Os legisladores que conseguiram entrar no prédio se reuniram, apenas um pouco mais calmos do que as pessoas do lado de fora. Rapidamente, eles barricaram as entradas com o que puderam encontrar: bancos acolchoados, mesas longas, sofás.
Alguns tentaram repelir os soldados que haviam entrado no prédio da assembleia.
Às 01:00 horário local, o presidente da Assembleia Nacional, Woo Won-sik, apresentou uma resolução pedindo que a lei marcial fosse suspensa.
Com isso, menos de duas horas após a declaração chocante de Yoon, 190 legisladores que se reuniram, incluindo alguns do partido de Yoon, votaram unanimemente para bloqueá-la.
Após a votação, o líder da oposição Lee disse aos repórteres que esta era "uma oportunidade decisiva para quebrar o ciclo vicioso e retornar à sociedade normal".
Às 04:30, Yoon estava de volta à TV, na frente das mesmas cortinas azuis, dizendo que retiraria a lei marcial. Mas isso só seria oficial, disse ele, quando ele pudesse reunir o suficiente de seu gabinete para suspender a ordem.
O anúncio foi recebido com aplausos do lado de fora da assembleia. Nas horas antes do amanhecer, mais pessoas saíram do prédio, de trás das barricadas que haviam montado às pressas.
Com buracos nas portas e janelas quebradas, o prédio majestoso já carrega as cicatrizes da noite em que os sul-coreanos salvaram sua democracia.
Escolas, empresas locais e bancos abriram como de costume na manhã de quarta-feira - e os voos continuaram a pousar sem interrupções na capital agitada da Coreia do Sul.
Mas a raiva pública - e as consequências políticas - não foram gastas.

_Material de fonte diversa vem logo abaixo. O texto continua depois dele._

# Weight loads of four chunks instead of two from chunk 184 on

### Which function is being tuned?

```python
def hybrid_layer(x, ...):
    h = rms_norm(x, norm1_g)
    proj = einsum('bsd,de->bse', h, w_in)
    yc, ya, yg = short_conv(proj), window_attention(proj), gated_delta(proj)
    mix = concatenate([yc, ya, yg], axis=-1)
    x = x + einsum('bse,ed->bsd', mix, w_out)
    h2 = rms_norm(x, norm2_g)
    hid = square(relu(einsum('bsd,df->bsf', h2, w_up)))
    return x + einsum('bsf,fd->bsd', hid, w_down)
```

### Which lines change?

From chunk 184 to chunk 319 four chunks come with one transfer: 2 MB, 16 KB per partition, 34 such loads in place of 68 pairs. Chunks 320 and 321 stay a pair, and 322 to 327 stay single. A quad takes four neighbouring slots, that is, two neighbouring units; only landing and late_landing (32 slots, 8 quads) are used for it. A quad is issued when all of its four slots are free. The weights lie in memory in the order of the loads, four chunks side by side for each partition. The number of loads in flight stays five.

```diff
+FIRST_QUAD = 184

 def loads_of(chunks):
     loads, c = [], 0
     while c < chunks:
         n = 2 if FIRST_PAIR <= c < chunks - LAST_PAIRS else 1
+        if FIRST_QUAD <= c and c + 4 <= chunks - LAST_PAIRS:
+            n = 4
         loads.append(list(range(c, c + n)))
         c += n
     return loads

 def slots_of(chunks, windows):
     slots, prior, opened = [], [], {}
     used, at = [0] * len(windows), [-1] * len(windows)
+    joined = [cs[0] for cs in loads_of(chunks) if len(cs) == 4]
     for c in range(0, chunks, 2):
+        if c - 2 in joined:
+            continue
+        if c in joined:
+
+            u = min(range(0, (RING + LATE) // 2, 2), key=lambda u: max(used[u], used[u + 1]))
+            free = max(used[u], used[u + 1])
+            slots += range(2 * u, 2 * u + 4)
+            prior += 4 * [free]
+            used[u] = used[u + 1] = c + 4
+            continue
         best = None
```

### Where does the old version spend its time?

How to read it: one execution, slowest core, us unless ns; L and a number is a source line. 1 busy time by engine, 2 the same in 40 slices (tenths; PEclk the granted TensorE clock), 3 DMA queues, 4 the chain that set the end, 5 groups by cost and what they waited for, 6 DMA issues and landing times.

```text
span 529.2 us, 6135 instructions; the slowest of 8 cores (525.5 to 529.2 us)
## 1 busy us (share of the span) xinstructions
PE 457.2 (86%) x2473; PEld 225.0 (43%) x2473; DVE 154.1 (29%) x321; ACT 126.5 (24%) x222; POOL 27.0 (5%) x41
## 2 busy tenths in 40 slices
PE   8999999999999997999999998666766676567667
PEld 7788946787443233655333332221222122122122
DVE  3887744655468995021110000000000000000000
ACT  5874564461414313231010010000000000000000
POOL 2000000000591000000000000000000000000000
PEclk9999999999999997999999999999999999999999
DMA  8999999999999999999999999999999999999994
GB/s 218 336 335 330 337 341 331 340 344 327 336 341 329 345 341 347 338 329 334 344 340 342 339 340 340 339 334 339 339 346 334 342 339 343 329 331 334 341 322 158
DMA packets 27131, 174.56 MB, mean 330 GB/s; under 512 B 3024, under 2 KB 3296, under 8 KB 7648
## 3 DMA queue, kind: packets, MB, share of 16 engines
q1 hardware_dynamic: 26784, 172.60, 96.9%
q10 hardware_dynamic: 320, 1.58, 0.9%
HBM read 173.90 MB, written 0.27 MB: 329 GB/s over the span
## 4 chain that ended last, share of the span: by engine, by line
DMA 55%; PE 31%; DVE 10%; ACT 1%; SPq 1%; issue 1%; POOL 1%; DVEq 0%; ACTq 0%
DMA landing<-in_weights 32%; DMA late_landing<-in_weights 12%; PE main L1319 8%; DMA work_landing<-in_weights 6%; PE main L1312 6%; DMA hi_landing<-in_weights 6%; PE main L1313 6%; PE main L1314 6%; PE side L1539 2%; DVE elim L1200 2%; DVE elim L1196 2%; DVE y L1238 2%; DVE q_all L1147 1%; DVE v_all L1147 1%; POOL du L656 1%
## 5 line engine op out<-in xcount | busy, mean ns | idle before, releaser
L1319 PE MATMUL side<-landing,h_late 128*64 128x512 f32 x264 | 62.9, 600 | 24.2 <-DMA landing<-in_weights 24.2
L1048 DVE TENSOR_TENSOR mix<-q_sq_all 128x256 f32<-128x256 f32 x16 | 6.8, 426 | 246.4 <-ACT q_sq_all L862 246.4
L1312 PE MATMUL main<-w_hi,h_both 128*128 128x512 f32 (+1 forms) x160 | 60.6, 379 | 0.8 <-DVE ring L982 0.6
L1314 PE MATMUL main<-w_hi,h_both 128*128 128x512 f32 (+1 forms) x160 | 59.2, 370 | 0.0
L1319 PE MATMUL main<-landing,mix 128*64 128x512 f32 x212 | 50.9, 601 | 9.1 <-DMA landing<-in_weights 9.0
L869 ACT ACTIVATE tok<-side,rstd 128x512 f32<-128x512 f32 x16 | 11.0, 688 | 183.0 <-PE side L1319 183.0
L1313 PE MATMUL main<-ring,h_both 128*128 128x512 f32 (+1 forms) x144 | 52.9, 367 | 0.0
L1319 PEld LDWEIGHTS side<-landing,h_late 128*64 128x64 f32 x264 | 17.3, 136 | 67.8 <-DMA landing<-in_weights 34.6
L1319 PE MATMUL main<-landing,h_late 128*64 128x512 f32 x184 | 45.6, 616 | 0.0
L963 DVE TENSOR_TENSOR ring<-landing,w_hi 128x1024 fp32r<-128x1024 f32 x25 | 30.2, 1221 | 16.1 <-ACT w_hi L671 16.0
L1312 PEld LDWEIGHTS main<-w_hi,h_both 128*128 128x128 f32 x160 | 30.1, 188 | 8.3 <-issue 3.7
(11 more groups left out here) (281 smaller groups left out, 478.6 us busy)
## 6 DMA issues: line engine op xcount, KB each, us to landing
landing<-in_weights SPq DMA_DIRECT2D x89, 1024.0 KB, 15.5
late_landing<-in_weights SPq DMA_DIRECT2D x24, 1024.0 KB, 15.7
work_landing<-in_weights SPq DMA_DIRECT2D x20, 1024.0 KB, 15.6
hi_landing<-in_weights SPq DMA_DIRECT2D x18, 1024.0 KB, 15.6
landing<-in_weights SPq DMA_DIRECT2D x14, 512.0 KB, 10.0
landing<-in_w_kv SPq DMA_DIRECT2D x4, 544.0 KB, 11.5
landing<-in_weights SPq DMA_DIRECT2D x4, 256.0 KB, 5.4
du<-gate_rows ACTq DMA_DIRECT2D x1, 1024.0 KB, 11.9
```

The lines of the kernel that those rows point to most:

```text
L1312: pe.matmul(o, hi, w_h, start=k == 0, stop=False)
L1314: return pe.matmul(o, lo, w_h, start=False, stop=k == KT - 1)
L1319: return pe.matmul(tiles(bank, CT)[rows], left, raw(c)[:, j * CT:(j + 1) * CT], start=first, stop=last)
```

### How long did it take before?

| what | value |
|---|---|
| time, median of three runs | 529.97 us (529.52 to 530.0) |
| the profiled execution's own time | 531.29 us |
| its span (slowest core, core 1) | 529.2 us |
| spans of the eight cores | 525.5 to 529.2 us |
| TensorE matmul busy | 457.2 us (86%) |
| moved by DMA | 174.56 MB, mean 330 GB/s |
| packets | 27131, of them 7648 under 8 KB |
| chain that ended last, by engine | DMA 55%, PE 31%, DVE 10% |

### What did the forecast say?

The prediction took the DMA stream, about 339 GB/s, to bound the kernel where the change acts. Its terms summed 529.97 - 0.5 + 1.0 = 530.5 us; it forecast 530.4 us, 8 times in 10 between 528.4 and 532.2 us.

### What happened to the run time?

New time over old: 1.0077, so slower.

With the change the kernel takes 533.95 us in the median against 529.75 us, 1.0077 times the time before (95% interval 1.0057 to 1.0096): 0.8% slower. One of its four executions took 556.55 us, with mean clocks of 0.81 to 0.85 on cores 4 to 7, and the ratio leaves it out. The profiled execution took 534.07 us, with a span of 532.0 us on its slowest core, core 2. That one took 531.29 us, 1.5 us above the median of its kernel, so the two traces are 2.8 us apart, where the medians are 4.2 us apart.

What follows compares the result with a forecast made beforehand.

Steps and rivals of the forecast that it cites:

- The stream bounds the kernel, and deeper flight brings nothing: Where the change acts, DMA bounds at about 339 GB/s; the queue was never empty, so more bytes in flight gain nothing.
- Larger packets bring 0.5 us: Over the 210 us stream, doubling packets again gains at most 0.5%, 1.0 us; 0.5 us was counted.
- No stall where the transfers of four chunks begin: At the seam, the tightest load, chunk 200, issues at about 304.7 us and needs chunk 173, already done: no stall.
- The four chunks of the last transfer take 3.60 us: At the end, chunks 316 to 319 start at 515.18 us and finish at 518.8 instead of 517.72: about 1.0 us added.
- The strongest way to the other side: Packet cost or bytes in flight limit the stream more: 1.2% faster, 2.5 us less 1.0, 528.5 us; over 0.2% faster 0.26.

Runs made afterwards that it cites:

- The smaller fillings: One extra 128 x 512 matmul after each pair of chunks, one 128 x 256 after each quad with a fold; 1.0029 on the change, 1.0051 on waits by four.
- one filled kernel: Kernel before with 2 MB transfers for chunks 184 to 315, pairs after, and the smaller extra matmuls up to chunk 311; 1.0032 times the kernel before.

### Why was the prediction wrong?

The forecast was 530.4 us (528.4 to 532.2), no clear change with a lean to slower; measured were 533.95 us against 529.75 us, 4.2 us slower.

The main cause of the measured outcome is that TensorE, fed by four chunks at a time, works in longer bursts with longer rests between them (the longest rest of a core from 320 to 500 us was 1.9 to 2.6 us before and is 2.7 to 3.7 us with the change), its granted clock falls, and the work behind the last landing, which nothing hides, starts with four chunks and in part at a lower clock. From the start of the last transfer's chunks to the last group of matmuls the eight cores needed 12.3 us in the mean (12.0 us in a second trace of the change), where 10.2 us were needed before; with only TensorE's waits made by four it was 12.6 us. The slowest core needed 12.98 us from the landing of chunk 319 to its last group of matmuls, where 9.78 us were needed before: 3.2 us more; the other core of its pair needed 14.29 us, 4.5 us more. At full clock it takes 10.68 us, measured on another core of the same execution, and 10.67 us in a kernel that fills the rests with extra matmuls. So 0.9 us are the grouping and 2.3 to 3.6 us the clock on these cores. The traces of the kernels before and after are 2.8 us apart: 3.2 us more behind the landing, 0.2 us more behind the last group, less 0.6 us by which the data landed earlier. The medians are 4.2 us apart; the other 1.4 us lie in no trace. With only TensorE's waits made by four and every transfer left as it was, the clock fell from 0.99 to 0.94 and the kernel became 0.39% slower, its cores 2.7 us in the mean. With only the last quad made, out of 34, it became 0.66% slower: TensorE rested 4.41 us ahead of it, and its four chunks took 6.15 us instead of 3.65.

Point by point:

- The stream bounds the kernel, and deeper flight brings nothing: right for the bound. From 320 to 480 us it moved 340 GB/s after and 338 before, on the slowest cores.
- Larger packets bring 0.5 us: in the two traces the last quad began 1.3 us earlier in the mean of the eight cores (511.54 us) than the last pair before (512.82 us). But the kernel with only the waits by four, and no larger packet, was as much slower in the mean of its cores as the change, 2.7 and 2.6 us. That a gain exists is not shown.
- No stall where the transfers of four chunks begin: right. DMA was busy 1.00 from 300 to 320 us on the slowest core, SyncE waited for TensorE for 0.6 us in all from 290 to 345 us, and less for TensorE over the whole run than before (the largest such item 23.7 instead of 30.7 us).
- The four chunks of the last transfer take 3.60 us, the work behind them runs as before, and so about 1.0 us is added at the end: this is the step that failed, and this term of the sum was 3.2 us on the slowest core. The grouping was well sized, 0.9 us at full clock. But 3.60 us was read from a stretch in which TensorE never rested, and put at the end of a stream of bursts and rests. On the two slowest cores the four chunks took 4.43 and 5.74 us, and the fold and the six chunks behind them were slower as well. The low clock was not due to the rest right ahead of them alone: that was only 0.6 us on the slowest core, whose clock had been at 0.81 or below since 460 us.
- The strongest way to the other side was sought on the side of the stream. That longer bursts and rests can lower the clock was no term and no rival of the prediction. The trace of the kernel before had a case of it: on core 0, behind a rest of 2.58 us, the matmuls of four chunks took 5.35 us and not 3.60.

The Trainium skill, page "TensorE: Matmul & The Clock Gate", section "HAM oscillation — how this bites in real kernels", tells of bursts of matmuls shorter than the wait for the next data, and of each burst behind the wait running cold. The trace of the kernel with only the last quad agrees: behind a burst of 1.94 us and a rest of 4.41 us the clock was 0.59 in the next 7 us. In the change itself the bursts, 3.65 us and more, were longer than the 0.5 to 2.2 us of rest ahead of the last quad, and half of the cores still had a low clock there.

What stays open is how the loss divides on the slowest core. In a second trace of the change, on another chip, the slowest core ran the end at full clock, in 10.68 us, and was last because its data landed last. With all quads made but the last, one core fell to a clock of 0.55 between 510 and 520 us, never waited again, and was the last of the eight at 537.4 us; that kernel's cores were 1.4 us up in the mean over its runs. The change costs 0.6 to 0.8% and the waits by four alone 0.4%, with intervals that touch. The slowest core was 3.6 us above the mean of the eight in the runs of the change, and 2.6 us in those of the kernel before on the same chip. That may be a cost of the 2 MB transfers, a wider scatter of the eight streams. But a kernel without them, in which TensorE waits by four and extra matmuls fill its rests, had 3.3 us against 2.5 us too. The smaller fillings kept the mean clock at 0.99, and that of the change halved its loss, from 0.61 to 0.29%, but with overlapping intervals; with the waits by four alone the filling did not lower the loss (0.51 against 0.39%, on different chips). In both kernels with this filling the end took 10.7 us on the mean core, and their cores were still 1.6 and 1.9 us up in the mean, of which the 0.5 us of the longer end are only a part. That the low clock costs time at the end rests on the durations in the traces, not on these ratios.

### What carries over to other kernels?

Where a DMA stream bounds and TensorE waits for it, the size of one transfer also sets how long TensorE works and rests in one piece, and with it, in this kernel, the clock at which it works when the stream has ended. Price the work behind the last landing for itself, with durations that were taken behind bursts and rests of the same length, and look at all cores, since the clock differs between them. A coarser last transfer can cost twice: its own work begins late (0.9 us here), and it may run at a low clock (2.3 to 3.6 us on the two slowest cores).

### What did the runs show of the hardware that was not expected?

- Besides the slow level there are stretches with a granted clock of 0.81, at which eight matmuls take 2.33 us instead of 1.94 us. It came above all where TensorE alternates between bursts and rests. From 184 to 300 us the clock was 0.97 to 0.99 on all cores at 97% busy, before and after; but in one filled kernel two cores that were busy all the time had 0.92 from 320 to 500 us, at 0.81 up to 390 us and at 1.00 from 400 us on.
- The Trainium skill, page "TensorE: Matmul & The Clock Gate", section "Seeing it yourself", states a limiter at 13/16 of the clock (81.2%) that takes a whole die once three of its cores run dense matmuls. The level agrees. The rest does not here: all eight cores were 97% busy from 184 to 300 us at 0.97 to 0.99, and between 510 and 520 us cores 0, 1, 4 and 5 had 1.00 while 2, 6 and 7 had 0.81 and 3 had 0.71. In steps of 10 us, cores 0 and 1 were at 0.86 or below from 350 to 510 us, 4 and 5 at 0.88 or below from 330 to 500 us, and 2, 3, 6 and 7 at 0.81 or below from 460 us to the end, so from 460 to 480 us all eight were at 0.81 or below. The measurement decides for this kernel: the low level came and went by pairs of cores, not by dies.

Quando o sol nasceu na quarta-feira, milhares se reuniram para pedir a renúncia de Yoon. O presidente também enfrenta processos de impeachment.
“Somos uma democracia forte…Mas o povo coreano quer estar seguro - o presidente Yoon deve renunciar ou ser impugnado”, disse Yang Bu-nam, um político do Partido Democrático, à BBC..jili.